*** Source data ***

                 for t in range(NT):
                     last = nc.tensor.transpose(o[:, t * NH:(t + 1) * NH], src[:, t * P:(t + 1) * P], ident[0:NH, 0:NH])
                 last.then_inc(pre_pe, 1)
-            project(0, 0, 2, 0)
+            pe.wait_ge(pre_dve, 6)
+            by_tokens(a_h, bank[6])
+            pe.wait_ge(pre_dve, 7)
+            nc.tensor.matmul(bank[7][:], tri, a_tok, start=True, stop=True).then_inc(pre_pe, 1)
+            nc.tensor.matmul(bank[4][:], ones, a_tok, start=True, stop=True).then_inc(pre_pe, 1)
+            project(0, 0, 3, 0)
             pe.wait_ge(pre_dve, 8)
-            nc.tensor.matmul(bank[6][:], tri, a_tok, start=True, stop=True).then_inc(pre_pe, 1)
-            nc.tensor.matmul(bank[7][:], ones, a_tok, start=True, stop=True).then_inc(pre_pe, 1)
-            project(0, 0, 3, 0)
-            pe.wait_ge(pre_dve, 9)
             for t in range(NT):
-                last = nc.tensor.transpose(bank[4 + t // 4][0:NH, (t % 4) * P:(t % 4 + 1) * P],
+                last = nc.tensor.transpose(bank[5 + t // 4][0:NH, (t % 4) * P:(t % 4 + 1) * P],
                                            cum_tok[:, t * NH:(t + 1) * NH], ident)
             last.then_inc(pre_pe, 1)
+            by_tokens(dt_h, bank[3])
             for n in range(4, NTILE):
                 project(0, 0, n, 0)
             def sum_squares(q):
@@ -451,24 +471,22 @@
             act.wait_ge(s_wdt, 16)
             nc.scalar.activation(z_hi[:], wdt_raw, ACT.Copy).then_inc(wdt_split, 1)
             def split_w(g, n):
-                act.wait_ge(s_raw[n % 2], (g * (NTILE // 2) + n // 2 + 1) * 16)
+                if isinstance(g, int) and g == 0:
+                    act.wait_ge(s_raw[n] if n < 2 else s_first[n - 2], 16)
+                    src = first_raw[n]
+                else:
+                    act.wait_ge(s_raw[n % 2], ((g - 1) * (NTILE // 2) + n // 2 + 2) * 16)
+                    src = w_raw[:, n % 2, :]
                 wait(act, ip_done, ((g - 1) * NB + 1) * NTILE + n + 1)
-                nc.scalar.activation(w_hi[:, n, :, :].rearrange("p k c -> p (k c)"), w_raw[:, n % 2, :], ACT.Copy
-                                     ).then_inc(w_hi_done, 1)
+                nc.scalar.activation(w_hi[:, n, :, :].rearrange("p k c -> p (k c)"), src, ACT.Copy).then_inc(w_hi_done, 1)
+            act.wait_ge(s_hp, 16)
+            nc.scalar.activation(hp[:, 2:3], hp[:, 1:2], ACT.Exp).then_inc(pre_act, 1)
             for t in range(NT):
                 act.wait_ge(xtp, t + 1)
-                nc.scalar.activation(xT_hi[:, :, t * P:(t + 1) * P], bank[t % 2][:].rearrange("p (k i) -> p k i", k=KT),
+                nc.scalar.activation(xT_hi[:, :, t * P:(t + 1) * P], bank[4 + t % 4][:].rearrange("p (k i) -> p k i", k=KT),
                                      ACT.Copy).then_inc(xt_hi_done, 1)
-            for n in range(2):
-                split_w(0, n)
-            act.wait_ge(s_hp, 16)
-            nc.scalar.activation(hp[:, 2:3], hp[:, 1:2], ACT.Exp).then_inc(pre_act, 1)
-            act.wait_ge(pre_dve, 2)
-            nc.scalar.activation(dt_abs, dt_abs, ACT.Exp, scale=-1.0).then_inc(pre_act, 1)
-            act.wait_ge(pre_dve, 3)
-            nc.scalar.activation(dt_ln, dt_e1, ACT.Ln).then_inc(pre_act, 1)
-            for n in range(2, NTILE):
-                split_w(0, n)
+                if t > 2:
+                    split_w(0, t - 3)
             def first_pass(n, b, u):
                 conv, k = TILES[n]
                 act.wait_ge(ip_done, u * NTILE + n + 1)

*** End of Source data ***

Work instruction:
All of the data above should be reproduced exactly, with nothing left out.

Result:
                 for t in range(NT):
                     last = nc.tensor.transpose(o[:, t * NH:(t + 1) * NH], src[:, t * P:(t + 1) * P], ident[0:NH, 0:NH])
                 last.then_inc(pre_pe, 1)
-            project(0, 0, 2, 0)
+            pe.wait_ge(pre_dve, 6)
+            by_tokens(a_h, bank[6])
+            pe.wait_ge(pre_dve, 7)
+            nc.tensor.matmul(bank[7][:], tri, a_tok, start=True, stop=True).then_inc(pre_pe, 1)
+            nc.tensor.matmul(bank[4][:], ones, a_tok, start=True, stop=True).then_inc(pre_pe, 1)
+            project(0, 0, 3, 0)
             pe.wait_ge(pre_dve, 8)
-            nc.tensor.matmul(bank[6][:], tri, a_tok, start=True, stop=True).then_inc(pre_pe, 1)
-            nc.tensor.matmul(bank[7][:], ones, a_tok, start=True, stop=True).then_inc(pre_pe, 1)
-            project(0, 0, 3, 0)
-            pe.wait_ge(pre_dve, 9)
             for t in range(NT):
-                last = nc.tensor.transpose(bank[4 + t // 4][0:NH, (t % 4) * P:(t % 4 + 1) * P],
+                last = nc.tensor.transpose(bank[5 + t // 4][0:NH, (t % 4) * P:(t % 4 + 1) * P],
                                            cum_tok[:, t * NH:(t + 1) * NH], ident)
             last.then_inc(pre_pe, 1)
+            by_tokens(dt_h, bank[3])
             for n in range(4, NTILE):
                 project(0, 0, n, 0)
             def sum_squares(q):
@@ -451,24 +471,22 @@
             act.wait_ge(s_wdt, 16)
             nc.scalar.activation(z_hi[:], wdt_raw, ACT.Copy).then_inc(wdt_split, 1)
             def split_w(g, n):
-                act.wait_ge(s_raw[n % 2], (g * (NTILE // 2) + n // 2 + 1) * 16)
+                if isinstance(g, int) and g == 0:
+                    act.wait_ge(s_raw[n] if n < 2 else s_first[n - 2], 16)
+                    src = first_raw[n]
+                else:
+                    act.wait_ge(s_raw[n % 2], ((g - 1) * (NTILE // 2) + n // 2 + 2) * 16)
+                    src = w_raw[:, n % 2, :]
                 wait(act, ip_done, ((g - 1) * NB + 1) * NTILE + n + 1)
-                nc.scalar.activation(w_hi[:, n, :, :].rearrange("p k c -> p (k c)"), w_raw[:, n % 2, :], ACT.Copy
-                                     ).then_inc(w_hi_done, 1)
+                nc.scalar.activation(w_hi[:, n, :, :].rearrange("p k c -> p (k c)"), src, ACT.Copy).then_inc(w_hi_done, 1)
+            act.wait_ge(s_hp, 16)
+            nc.scalar.activation(hp[:, 2:3], hp[:, 1:2], ACT.Exp).then_inc(pre_act, 1)
             for t in range(NT):
                 act.wait_ge(xtp, t + 1)
-                nc.scalar.activation(xT_hi[:, :, t * P:(t + 1) * P], bank[t % 2][:].rearrange("p (k i) -> p k i", k=KT),
+                nc.scalar.activation(xT_hi[:, :, t * P:(t + 1) * P], bank[4 + t % 4][:].rearrange("p (k i) -> p k i", k=KT),
                                      ACT.Copy).then_inc(xt_hi_done, 1)
-            for n in range(2):
-                split_w(0, n)
-            act.wait_ge(s_hp, 16)
-            nc.scalar.activation(hp[:, 2:3], hp[:, 1:2], ACT.Exp).then_inc(pre_act, 1)
-            act.wait_ge(pre_dve, 2)
-            nc.scalar.activation(dt_abs, dt_abs, ACT.Exp, scale=-1.0).then_inc(pre_act, 1)
-            act.wait_ge(pre_dve, 3)
-            nc.scalar.activation(dt_ln, dt_e1, ACT.Ln).then_inc(pre_act, 1)
-            for n in range(2, NTILE):
-                split_w(0, n)
+                if t > 2:
+                    split_w(0, t - 3)
             def first_pass(n, b, u):
                 conv, k = TILES[n]
                 act.wait_ge(ip_done, u * NTILE + n + 1)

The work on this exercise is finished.